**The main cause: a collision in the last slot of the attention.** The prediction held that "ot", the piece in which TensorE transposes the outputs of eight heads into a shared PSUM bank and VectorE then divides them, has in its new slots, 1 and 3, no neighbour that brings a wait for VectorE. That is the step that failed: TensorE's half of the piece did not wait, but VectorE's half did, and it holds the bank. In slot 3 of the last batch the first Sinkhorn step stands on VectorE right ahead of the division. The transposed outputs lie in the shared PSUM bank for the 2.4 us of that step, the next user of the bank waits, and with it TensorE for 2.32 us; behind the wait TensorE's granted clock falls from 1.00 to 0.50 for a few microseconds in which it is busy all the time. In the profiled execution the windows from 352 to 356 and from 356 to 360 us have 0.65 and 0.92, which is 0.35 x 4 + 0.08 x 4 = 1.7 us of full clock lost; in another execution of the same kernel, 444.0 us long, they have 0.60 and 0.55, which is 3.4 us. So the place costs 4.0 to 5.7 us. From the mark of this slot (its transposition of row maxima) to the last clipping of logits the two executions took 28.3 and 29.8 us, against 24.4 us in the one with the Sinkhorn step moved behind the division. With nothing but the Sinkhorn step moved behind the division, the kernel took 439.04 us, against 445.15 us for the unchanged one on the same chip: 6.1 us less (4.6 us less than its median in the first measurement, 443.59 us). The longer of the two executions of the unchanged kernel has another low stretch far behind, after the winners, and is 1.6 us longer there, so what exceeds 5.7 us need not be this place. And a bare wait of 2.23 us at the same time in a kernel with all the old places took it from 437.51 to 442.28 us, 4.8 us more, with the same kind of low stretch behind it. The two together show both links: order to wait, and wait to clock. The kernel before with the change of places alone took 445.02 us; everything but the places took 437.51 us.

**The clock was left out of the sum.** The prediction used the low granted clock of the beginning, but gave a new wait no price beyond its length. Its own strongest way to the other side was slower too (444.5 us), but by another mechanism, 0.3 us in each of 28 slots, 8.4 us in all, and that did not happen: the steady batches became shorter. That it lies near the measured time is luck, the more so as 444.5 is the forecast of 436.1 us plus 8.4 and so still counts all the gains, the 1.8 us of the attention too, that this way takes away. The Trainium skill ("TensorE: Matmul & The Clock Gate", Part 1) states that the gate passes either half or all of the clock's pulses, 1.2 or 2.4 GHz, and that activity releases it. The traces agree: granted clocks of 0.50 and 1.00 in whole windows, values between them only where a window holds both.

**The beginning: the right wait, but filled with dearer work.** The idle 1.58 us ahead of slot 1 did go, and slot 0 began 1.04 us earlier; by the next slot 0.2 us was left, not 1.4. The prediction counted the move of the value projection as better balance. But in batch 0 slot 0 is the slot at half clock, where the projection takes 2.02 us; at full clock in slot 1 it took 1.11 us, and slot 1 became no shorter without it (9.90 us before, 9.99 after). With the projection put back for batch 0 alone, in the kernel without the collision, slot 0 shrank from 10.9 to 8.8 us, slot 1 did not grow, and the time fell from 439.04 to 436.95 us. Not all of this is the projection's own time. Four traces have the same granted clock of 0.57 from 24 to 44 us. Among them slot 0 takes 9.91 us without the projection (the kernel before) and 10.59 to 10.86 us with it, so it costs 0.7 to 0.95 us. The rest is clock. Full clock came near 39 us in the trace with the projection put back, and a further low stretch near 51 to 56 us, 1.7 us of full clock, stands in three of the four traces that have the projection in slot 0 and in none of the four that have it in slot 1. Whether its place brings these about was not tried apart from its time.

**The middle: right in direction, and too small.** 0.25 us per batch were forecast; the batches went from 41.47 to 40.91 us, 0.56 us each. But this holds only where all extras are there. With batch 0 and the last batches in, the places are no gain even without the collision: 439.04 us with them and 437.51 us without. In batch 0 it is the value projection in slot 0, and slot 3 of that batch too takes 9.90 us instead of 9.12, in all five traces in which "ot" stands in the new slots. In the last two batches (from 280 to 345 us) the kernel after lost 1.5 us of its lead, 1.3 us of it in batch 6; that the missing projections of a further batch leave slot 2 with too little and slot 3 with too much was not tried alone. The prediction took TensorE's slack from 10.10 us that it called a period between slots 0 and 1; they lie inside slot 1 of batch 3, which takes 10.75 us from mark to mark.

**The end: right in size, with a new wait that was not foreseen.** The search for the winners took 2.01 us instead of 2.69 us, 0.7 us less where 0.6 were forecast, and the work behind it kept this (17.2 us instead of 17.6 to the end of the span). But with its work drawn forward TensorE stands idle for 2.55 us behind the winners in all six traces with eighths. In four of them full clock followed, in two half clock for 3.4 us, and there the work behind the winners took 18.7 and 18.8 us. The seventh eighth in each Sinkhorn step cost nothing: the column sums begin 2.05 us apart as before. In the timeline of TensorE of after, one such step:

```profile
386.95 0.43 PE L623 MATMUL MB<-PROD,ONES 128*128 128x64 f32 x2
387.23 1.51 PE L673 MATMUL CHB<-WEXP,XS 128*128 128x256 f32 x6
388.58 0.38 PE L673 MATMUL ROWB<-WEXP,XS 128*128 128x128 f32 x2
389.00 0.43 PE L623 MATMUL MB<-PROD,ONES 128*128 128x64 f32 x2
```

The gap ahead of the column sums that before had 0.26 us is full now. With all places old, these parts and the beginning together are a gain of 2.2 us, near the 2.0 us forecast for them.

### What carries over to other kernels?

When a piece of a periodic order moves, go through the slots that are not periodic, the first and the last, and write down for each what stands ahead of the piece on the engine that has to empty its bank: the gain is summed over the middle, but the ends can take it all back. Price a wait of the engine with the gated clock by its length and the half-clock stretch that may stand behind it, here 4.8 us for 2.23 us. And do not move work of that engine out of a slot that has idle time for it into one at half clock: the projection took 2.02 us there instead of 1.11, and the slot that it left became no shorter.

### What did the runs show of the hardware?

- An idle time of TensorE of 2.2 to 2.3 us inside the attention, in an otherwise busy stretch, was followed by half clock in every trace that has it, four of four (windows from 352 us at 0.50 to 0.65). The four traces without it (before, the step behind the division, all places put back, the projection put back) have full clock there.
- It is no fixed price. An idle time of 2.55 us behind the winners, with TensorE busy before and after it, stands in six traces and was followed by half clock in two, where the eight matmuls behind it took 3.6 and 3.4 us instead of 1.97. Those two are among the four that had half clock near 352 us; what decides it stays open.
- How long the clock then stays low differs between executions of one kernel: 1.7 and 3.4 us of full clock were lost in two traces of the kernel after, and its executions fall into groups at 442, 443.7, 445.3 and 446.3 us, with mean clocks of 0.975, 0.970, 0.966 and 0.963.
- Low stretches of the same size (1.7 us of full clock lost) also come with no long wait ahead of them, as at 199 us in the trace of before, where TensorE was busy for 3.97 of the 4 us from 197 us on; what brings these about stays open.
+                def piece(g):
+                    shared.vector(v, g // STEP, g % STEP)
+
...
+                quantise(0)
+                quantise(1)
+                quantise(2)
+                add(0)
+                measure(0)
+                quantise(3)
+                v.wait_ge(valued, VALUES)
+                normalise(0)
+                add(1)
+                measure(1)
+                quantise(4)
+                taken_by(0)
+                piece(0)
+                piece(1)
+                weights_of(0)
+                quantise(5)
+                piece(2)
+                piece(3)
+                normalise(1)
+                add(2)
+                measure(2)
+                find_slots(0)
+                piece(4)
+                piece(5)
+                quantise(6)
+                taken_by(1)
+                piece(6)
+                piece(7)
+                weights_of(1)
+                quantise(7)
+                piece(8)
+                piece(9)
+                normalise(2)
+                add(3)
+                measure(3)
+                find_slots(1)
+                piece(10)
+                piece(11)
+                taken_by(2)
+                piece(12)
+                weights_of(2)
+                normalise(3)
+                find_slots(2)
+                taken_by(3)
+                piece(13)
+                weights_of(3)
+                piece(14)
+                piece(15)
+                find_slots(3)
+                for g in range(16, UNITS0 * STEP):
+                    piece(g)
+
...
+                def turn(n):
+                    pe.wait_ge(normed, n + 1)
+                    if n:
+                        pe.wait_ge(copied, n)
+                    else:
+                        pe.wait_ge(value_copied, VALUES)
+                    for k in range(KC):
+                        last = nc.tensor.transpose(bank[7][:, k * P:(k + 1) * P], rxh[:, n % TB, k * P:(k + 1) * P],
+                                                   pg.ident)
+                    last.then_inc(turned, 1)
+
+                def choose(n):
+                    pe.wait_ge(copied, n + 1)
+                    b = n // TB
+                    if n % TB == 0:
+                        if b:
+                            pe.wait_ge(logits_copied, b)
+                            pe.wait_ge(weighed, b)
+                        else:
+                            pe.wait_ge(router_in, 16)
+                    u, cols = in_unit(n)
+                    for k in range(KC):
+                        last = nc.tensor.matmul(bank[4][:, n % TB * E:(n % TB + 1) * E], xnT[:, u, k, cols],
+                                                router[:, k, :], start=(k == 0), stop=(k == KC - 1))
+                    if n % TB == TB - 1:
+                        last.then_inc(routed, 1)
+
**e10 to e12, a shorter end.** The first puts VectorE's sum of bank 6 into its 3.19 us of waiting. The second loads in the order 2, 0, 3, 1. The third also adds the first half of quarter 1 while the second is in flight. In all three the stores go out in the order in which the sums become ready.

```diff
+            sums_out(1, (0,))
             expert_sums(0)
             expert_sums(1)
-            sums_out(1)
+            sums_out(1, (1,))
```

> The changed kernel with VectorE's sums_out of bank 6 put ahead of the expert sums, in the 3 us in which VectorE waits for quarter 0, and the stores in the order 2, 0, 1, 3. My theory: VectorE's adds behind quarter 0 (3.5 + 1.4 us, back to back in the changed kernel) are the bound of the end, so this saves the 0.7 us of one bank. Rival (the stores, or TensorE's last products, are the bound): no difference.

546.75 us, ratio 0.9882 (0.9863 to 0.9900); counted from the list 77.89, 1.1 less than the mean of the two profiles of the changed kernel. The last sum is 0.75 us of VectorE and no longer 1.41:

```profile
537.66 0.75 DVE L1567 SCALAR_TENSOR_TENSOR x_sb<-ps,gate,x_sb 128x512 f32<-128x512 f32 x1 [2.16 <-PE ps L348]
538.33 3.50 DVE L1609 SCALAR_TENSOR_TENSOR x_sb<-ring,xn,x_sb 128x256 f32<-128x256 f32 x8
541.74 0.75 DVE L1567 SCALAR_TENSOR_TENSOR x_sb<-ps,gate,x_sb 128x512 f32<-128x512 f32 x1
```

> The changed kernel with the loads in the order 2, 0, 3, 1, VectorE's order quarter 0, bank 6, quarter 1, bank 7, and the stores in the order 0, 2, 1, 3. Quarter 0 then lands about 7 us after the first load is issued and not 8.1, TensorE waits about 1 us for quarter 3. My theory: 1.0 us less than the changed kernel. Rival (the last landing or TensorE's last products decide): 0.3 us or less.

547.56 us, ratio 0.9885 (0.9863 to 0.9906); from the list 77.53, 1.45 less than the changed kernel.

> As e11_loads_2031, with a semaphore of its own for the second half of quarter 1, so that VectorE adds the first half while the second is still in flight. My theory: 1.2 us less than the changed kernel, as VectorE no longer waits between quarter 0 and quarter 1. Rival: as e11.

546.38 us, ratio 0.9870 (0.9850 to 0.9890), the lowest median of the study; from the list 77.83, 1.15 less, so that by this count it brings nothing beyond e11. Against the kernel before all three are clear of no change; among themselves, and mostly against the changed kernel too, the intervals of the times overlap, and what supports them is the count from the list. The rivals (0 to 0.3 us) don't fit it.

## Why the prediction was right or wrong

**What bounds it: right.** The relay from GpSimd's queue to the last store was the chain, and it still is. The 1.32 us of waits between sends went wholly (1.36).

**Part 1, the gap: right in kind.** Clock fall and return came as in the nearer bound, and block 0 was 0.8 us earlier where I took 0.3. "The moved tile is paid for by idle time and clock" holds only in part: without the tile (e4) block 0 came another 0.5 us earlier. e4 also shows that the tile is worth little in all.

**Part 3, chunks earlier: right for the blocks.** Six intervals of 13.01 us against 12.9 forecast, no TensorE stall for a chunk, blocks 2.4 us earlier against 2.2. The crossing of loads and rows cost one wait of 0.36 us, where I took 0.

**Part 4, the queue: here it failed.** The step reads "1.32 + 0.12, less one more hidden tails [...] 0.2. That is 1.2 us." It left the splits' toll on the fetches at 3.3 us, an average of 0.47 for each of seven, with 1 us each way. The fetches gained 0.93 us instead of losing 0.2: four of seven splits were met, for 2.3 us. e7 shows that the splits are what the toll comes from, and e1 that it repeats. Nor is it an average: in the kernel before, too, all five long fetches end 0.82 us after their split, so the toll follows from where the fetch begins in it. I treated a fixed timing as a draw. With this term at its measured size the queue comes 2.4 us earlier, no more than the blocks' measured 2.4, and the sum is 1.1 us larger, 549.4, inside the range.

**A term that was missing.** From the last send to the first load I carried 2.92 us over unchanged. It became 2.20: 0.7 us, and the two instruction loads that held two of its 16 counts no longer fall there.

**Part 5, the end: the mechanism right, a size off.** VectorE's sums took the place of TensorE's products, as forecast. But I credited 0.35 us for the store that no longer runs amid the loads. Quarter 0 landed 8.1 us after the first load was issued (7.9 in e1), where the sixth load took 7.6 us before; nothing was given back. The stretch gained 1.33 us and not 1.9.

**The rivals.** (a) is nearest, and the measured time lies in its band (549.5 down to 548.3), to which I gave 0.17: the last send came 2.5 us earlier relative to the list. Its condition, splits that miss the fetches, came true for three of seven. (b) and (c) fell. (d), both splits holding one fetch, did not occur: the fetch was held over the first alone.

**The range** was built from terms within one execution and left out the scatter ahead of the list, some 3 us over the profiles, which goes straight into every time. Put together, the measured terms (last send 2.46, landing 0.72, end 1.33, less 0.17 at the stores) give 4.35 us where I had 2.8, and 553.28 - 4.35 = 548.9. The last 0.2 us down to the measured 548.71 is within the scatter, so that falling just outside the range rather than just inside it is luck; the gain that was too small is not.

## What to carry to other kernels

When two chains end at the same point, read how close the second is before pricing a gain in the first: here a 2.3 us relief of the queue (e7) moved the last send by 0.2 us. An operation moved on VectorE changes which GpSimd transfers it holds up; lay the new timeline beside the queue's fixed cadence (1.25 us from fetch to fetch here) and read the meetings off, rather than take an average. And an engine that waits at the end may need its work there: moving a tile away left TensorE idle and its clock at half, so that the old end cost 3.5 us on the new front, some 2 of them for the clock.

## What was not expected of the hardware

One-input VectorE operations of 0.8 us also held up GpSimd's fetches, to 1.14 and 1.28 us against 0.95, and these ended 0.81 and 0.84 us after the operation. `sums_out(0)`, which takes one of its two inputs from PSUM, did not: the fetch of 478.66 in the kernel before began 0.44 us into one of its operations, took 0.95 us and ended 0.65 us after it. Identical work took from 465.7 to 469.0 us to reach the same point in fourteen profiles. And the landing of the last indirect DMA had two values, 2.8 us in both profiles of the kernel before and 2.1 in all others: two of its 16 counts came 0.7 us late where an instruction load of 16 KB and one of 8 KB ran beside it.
==
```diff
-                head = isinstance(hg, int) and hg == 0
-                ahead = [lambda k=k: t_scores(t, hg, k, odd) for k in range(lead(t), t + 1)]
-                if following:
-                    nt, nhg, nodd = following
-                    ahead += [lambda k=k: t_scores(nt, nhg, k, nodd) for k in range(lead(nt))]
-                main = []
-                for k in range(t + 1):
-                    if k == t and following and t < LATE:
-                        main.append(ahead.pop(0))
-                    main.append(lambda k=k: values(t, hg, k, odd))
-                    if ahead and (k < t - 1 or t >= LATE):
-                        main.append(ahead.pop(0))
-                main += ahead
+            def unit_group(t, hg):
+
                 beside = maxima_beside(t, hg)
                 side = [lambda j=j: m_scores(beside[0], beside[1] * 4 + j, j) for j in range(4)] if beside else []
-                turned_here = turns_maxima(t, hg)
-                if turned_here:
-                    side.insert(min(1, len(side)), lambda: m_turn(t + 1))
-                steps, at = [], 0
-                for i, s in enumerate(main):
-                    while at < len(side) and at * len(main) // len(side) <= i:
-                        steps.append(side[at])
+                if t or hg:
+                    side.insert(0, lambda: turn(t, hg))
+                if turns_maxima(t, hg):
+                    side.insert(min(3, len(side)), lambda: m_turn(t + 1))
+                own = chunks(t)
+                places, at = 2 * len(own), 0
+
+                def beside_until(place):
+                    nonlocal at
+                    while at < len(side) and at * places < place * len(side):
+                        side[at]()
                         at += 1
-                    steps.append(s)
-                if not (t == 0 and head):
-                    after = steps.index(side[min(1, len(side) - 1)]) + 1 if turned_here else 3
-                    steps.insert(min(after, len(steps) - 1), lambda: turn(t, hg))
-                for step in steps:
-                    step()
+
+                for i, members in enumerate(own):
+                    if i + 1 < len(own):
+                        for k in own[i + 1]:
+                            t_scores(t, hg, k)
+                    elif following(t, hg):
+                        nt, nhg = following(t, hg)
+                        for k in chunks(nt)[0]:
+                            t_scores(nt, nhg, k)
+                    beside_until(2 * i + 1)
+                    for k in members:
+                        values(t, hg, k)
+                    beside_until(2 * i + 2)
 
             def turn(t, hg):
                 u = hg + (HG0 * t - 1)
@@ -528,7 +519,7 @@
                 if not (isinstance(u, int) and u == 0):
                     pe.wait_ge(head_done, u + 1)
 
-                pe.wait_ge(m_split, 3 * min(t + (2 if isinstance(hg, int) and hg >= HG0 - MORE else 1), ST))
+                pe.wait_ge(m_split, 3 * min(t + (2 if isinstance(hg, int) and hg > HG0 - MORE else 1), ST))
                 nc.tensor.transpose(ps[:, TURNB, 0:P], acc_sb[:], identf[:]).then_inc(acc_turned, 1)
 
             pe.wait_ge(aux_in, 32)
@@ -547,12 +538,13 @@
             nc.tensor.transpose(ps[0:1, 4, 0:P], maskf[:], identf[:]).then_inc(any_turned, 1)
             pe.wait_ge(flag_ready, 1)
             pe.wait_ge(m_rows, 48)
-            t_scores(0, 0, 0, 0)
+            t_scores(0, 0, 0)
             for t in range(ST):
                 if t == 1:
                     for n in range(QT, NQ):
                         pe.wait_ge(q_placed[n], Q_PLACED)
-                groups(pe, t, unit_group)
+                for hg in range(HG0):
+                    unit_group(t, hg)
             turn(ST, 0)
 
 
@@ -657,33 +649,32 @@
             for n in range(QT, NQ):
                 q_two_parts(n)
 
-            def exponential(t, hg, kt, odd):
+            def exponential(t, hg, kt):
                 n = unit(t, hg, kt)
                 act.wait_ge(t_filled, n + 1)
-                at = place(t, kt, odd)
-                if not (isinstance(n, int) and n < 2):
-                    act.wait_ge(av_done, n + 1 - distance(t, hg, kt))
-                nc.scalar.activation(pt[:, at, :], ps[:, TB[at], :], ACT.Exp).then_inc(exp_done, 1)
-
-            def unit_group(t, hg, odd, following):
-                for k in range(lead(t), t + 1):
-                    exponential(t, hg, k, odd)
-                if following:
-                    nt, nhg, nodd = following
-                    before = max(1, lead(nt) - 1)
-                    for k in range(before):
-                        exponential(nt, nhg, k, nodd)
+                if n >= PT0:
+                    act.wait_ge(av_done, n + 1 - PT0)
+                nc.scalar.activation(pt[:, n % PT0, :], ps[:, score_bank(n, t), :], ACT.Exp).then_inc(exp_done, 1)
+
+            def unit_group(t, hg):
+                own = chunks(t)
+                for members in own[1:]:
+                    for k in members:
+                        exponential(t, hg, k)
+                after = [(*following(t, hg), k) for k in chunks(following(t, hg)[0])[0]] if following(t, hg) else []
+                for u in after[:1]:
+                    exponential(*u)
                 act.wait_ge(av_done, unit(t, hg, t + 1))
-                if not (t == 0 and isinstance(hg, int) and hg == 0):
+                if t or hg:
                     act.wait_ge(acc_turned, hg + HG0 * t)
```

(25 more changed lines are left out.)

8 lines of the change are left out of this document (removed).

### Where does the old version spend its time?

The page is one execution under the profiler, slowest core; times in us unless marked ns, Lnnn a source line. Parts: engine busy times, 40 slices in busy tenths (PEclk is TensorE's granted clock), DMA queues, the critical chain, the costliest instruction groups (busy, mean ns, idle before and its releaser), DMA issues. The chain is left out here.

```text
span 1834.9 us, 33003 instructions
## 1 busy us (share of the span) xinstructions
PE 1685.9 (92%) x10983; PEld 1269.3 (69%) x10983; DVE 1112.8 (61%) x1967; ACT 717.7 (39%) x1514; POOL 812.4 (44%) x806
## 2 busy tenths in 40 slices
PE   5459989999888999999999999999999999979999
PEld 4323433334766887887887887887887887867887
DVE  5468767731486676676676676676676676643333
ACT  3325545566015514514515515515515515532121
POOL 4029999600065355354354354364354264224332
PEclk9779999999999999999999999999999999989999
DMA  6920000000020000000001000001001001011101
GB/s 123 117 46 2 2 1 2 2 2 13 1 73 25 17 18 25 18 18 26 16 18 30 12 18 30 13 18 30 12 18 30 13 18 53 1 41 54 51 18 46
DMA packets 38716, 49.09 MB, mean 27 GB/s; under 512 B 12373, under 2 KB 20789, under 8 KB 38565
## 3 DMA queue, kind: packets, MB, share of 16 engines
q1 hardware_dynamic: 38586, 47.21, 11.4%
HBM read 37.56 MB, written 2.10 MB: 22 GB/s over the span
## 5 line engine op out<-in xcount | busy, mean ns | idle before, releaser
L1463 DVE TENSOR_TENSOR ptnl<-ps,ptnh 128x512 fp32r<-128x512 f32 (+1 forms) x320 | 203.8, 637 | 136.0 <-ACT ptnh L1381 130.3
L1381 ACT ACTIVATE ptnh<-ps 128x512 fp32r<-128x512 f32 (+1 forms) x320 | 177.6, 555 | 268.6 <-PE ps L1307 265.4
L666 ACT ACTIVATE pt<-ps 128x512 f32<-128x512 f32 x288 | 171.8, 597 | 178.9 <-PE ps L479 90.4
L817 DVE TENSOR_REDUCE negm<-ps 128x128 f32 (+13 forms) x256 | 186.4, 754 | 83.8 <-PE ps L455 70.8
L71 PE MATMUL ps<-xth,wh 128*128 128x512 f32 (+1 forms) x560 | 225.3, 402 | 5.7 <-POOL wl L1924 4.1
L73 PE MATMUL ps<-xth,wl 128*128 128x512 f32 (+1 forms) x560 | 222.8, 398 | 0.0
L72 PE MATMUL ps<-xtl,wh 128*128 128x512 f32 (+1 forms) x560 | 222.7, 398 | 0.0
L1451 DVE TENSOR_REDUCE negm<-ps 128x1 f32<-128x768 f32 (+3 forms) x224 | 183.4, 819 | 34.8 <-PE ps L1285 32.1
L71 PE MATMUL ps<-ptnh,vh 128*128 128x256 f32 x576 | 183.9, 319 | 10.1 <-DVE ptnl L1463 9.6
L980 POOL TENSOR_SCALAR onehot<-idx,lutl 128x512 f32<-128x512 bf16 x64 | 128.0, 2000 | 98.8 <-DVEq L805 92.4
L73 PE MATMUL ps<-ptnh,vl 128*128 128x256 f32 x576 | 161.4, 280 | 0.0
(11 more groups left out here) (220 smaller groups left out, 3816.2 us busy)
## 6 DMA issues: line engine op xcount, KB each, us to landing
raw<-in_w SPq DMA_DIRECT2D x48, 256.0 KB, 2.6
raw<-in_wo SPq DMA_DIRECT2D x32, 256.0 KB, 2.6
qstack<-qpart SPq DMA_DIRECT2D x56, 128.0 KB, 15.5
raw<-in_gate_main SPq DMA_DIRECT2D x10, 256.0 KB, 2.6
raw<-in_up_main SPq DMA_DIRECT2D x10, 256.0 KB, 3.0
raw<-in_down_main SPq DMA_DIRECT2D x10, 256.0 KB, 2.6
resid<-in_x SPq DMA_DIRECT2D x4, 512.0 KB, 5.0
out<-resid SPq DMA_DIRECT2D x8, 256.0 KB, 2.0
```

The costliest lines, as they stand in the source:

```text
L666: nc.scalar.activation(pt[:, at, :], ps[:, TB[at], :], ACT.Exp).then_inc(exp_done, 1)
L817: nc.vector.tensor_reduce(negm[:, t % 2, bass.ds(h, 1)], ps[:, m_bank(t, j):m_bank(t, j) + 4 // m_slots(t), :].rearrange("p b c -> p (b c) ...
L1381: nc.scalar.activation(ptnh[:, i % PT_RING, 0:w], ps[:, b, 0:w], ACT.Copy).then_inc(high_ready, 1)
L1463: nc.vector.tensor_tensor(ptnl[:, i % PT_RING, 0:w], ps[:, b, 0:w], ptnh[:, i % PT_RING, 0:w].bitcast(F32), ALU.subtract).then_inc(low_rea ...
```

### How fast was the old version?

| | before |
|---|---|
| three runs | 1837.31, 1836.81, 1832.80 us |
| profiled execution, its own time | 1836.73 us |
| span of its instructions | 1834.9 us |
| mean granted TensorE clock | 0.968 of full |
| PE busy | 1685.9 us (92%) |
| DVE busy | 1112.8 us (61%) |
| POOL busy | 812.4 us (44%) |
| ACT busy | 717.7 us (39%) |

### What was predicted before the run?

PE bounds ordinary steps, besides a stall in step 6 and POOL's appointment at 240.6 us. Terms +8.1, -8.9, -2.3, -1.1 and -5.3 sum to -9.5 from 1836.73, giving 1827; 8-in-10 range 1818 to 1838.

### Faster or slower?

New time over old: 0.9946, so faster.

> [What needs to be done]: Starting from the records above, copy each line where the string "normalise" is found.

> [Exercise solution]:
+                normalise(0)
+                normalise(1)
+                normalise(2)
+                normalise(3)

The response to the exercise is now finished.